Resumen
Érase una vez, en una aldea, una pobre niña y su abuela. La niña había perdido a sus padres cuando era pequeña y trabajaba en la casa de un hombre rico. Cenaba allí, pero llevaba un poco de las sobras a casa para compartir con su abuela.
Un día de lluvia, la niña se refugió bajo un gran árbol en su camino de vuelta. Entonces, el árbol le habló: "Eres realmente trabajadora. Escucha. Dentro de tres días, seré talado por orden del señor y en tres meses me convertiré en un gran barco."
"Es una pena," dijo la niña.
El árbol continuó: "Sin embargo, aunque me empujen al mar, no me moveré. El señor dirá 'Recompensaré a quien empuje el barco al mar'. En ese momento, tú te pondrás en la proa del barco y dirás: '¡Barco, muévete! uno, dos, tres.' Entonces, yo iré lentamente al mar. Así, recibirás muchas recompensas."
Luego, el gran árbol fue talado al tercer día y llegó el día en que se convirtió en barco y salió al mar. Muchas personas empujaron el barco, pero no se movía de ninguna manera. Entonces, el señor dio una orden.
Cuando la niña se ofreció, la gente a su alrededor se rió y dijo: "¿Cómo puede una mujer mover un barco que ni siquiera los hombres pueden mover?"
El señor dijo: "Cualquiera que lo haga será bienvenido." Mientras todos observaban, la niña se puso en la proa del barco y gritó: "¡Barco, muévete! uno, dos, tres."

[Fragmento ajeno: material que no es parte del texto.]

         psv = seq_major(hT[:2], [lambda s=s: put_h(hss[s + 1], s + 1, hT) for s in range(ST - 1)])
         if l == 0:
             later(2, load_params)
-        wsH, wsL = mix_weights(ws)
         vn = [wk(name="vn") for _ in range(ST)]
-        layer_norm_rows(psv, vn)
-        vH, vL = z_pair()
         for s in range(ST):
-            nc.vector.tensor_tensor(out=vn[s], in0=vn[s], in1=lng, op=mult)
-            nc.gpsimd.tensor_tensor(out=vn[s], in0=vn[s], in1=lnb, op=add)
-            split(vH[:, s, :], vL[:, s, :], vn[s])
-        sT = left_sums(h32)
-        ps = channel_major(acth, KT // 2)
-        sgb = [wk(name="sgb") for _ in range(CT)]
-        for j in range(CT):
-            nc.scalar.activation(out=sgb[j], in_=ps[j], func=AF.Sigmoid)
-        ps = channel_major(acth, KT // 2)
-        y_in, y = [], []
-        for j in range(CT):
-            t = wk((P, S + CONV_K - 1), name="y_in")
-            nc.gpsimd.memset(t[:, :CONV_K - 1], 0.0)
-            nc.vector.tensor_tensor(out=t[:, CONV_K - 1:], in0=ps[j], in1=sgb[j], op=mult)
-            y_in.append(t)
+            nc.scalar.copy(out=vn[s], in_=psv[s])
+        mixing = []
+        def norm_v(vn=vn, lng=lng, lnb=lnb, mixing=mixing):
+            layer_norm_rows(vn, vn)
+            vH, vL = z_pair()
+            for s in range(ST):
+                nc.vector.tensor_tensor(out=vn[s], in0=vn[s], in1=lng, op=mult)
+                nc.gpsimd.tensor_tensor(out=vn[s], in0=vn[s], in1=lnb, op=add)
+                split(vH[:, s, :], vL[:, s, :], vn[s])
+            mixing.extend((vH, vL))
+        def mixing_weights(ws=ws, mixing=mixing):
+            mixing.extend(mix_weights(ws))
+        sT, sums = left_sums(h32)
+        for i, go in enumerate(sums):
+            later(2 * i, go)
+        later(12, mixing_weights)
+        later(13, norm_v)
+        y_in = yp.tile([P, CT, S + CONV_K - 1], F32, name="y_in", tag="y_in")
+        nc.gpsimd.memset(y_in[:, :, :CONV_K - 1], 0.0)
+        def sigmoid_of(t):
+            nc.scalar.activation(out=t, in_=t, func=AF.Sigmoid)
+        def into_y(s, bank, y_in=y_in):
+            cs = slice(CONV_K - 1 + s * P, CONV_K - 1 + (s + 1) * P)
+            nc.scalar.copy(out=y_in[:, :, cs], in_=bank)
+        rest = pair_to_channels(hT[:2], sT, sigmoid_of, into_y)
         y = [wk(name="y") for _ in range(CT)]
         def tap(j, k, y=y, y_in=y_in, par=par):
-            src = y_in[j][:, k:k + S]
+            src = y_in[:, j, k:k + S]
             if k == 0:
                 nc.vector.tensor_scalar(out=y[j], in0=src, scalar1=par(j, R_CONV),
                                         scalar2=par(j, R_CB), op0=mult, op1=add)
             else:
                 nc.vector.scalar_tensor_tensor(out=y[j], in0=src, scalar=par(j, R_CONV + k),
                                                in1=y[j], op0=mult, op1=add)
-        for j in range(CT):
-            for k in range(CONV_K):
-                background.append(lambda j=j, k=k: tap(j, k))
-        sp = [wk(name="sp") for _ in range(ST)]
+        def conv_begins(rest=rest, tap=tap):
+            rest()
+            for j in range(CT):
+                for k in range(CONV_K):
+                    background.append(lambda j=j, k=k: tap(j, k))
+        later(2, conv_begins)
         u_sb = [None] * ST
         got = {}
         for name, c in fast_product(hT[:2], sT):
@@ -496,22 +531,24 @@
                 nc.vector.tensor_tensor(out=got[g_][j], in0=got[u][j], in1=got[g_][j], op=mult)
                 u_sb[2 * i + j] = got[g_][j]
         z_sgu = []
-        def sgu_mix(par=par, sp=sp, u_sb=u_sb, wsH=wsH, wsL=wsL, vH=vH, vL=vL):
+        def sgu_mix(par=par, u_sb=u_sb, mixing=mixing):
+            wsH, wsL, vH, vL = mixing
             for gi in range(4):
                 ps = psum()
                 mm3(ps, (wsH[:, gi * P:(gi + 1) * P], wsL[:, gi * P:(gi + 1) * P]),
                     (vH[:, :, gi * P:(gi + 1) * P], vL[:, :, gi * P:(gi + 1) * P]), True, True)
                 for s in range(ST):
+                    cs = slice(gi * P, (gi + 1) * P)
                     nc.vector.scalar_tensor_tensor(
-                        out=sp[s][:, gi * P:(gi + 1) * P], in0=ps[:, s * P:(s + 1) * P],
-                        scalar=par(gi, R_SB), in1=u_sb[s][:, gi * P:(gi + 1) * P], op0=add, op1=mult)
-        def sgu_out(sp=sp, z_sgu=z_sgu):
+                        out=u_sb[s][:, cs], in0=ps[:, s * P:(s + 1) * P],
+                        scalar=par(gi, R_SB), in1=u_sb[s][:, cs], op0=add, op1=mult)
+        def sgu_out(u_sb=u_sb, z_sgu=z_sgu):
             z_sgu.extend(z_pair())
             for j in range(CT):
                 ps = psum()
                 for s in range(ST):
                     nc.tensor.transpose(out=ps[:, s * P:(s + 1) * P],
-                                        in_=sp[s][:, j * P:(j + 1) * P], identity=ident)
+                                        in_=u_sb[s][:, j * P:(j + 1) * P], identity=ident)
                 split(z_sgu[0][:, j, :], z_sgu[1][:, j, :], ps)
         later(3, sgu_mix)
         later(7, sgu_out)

Entonces, sorprendentemente, el barco comenzó a moverse poco a poco y flotó en el mar. "Qué niña tan maravillosa," sorprendió a todos. El señor también se asombró y preguntó: "¿Qué puedes hacer?"
La niña respondió en silencio: "No soy nada extraordinario. Simplemente hice lo que el árbol dijo."

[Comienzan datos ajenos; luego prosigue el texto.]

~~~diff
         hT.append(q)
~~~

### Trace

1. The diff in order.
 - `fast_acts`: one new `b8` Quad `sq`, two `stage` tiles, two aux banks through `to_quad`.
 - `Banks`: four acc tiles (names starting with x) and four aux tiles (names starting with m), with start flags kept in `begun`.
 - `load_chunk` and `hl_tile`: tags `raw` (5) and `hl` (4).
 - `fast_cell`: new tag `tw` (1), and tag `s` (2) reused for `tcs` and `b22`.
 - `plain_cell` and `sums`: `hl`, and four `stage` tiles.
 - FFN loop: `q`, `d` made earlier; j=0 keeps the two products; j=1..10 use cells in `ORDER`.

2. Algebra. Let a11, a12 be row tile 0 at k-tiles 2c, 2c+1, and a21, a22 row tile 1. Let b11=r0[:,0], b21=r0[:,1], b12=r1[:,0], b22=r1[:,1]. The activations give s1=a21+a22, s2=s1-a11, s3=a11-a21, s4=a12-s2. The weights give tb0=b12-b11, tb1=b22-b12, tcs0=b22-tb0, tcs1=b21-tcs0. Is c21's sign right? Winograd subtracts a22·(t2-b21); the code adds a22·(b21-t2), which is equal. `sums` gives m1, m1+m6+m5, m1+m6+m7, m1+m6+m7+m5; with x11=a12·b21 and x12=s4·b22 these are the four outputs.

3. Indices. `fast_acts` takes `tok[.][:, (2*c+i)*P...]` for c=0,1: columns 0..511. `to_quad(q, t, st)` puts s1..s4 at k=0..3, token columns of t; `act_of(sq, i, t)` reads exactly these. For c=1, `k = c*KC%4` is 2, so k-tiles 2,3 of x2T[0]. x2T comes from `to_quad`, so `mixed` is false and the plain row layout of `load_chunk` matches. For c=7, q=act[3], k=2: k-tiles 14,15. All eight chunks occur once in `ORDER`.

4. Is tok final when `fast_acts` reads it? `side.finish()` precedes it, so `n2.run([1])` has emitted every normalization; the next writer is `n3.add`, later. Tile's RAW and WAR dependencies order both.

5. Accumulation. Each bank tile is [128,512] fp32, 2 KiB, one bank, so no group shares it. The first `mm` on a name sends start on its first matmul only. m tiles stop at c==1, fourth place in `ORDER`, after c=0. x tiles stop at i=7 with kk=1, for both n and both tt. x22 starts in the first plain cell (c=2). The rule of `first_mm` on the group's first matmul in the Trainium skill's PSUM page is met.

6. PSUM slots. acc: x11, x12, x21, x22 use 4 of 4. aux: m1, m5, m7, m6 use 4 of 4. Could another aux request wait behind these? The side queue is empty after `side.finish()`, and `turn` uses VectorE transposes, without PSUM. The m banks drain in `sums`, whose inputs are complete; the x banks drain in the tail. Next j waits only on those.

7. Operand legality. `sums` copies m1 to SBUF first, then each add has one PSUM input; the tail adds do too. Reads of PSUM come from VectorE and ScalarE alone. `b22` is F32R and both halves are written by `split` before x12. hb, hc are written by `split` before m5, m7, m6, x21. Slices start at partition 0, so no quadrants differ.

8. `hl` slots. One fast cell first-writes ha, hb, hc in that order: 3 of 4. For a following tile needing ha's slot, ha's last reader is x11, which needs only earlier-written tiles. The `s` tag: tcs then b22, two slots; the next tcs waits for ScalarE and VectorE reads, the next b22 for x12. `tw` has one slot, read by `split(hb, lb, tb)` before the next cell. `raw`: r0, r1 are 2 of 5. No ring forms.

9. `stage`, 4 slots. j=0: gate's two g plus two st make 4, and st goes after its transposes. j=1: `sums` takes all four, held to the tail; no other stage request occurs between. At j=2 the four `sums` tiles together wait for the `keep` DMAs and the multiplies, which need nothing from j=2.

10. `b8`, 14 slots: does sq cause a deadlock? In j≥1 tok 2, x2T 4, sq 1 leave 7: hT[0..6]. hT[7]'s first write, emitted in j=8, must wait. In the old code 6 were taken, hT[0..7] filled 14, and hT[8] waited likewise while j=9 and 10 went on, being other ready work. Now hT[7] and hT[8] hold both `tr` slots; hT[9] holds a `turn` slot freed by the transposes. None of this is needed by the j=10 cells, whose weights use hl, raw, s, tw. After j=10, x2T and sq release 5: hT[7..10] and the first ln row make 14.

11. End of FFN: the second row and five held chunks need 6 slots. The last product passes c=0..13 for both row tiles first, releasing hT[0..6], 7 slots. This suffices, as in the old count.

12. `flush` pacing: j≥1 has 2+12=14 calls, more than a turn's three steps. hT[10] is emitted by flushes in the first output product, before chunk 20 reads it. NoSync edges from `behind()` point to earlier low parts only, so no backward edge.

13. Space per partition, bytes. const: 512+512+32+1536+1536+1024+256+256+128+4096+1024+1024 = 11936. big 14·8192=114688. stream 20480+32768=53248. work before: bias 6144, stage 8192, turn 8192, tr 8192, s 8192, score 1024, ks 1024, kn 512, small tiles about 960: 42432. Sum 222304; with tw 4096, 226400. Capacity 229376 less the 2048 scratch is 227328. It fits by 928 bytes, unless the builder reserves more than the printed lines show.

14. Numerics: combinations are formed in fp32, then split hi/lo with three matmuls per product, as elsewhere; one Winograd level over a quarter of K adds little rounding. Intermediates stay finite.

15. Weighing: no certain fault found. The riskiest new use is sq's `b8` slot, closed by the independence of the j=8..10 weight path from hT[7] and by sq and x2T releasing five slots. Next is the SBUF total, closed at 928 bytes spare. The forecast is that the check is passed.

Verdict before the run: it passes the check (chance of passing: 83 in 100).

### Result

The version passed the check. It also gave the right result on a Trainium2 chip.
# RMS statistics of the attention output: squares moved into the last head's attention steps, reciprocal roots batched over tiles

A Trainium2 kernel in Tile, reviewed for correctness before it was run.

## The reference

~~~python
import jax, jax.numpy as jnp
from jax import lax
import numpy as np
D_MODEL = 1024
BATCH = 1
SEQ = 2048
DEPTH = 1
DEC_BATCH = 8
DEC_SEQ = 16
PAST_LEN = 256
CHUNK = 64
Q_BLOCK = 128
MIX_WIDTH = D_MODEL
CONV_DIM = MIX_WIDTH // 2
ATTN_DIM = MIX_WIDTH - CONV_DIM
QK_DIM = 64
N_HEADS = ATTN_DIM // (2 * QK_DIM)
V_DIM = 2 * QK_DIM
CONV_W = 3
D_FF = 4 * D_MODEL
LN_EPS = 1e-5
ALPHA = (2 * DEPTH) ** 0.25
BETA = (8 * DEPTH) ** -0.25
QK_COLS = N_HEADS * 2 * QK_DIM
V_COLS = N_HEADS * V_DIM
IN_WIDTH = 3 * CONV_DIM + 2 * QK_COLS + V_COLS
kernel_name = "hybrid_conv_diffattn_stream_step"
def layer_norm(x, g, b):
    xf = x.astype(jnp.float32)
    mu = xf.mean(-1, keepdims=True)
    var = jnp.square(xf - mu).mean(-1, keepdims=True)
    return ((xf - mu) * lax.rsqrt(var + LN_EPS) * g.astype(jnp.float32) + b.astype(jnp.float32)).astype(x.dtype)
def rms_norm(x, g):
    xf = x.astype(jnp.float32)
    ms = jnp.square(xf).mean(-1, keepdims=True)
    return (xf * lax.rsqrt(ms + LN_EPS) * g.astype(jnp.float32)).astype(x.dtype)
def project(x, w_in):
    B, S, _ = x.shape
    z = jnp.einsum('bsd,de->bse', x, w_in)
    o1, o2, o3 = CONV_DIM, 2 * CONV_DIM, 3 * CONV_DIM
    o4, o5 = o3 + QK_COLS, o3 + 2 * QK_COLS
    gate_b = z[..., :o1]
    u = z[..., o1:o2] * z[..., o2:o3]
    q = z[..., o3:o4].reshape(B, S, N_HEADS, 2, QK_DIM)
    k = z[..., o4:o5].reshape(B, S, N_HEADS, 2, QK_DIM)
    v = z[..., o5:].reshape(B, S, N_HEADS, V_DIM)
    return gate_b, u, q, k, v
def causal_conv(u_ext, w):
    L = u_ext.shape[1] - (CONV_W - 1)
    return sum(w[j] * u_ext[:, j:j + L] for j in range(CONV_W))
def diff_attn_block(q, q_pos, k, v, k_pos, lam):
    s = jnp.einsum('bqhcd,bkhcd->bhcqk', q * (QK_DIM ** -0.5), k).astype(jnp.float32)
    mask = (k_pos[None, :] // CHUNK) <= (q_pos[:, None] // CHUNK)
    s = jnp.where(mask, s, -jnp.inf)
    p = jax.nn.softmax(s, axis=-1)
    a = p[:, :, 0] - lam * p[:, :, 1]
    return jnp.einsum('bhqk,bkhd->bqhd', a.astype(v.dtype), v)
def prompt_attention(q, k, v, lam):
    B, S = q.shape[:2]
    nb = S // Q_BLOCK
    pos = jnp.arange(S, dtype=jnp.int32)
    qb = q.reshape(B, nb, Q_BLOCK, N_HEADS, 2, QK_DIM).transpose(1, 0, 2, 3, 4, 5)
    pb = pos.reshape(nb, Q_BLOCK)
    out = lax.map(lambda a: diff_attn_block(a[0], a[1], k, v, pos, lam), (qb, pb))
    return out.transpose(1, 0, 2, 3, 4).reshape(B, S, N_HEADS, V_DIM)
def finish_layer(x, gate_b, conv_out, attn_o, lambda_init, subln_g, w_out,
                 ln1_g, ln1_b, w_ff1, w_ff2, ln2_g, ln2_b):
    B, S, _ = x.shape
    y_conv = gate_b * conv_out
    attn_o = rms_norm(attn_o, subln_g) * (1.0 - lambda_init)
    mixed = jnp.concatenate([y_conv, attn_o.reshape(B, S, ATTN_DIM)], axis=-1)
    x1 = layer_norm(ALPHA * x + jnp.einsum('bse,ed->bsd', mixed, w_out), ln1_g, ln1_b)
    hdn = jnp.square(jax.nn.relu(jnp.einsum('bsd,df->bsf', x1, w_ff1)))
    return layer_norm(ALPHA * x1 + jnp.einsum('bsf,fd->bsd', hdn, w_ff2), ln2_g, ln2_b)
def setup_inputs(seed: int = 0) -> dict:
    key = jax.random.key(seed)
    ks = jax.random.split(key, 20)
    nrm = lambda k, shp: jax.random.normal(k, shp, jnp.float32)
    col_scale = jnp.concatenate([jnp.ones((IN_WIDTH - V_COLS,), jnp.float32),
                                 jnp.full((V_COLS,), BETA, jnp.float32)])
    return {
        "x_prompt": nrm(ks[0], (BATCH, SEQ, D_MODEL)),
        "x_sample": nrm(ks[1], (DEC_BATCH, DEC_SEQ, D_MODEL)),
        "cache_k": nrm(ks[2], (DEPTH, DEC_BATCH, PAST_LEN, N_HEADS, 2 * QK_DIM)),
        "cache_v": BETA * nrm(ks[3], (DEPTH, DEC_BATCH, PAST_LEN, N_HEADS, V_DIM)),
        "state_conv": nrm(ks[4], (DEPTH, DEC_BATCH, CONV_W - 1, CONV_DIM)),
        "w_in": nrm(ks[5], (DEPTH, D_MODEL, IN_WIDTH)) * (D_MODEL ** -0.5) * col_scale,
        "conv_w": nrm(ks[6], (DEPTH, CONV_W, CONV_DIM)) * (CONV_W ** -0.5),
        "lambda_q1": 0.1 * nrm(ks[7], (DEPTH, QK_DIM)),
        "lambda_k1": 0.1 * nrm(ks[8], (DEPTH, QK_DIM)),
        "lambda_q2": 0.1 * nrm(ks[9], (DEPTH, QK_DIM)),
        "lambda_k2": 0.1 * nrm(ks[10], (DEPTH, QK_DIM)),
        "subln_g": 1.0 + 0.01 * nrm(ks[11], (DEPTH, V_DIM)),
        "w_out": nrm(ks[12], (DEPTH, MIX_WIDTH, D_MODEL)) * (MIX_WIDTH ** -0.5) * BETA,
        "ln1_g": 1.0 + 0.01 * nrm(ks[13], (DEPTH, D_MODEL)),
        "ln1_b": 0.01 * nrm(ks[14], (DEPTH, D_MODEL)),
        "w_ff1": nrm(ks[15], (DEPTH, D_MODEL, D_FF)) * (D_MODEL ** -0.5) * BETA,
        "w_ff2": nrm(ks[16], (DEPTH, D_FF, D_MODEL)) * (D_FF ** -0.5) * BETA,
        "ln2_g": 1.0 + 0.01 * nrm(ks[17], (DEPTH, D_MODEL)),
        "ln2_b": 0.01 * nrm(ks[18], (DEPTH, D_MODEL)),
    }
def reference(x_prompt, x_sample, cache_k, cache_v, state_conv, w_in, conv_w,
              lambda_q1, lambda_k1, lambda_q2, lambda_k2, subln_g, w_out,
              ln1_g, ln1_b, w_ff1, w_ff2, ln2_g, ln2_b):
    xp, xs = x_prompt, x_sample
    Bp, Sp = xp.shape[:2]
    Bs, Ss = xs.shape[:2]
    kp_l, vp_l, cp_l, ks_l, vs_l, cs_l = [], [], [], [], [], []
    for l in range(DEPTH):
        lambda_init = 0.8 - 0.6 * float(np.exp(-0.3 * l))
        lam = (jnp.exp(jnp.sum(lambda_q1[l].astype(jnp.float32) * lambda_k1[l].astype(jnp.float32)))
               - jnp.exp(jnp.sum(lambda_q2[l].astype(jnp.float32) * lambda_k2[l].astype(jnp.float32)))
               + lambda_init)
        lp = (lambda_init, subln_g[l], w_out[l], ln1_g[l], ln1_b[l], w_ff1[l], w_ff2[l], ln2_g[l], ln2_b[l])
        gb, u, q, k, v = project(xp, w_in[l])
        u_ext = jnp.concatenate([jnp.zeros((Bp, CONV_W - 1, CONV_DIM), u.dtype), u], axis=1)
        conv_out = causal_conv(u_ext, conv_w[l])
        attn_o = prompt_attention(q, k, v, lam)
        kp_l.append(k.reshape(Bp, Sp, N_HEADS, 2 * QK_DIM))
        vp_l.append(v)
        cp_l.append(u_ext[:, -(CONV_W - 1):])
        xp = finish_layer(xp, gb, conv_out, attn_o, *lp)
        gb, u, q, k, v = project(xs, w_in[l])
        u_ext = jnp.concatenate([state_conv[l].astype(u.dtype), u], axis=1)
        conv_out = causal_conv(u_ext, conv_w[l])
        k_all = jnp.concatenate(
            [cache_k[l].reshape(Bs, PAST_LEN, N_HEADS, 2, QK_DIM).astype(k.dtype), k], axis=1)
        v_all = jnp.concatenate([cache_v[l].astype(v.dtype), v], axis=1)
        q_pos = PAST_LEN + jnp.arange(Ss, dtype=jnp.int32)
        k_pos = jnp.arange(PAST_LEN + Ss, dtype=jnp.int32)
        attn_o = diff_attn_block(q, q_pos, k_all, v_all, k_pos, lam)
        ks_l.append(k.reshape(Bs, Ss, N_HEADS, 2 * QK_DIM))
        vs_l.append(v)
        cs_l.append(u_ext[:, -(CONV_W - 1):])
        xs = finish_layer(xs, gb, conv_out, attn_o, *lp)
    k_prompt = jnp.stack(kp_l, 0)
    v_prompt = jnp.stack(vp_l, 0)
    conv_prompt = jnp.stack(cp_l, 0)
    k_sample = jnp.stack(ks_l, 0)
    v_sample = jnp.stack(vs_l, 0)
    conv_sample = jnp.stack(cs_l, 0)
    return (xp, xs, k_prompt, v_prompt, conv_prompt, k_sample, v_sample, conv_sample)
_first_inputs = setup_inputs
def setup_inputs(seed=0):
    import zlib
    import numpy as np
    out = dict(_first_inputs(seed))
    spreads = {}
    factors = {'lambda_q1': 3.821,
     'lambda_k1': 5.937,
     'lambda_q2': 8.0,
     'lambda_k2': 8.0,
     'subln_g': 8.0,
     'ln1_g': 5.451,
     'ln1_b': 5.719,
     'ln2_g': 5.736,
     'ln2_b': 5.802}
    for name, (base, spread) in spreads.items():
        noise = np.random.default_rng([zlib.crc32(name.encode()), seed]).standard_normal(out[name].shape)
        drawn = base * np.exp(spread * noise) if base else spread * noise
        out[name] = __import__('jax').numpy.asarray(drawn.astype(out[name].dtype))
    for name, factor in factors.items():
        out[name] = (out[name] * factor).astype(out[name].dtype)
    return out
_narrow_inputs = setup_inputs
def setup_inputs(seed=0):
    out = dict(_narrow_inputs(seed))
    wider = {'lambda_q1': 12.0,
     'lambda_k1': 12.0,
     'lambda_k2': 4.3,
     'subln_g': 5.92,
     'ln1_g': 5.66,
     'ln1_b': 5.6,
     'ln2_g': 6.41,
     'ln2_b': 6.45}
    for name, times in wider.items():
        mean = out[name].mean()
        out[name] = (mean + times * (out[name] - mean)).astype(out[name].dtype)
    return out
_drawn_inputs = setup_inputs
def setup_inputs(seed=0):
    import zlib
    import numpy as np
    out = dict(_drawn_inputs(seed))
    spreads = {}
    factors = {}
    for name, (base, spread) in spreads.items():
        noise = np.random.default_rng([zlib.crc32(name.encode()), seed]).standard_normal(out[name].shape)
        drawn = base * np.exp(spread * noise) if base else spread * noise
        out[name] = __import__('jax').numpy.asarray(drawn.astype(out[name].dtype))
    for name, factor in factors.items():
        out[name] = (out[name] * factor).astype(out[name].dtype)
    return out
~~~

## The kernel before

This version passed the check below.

El señor dijo: "Como prometí, te daré una recompensa. No dudes en decirme lo que deseas."
La niña dijo: "Tengo una abuela de 60 años en casa, y somos tan pobres que no podemos comprar arroz ni ropa."
"Entiendo," respondió el señor. Al día siguiente, hizo que sus sirvientes llevaran arroz y ropa a la casa de la niña.
Después de eso, la niña y su abuela vivieron felices. Y colorín colorado, este cuento se ha acabado.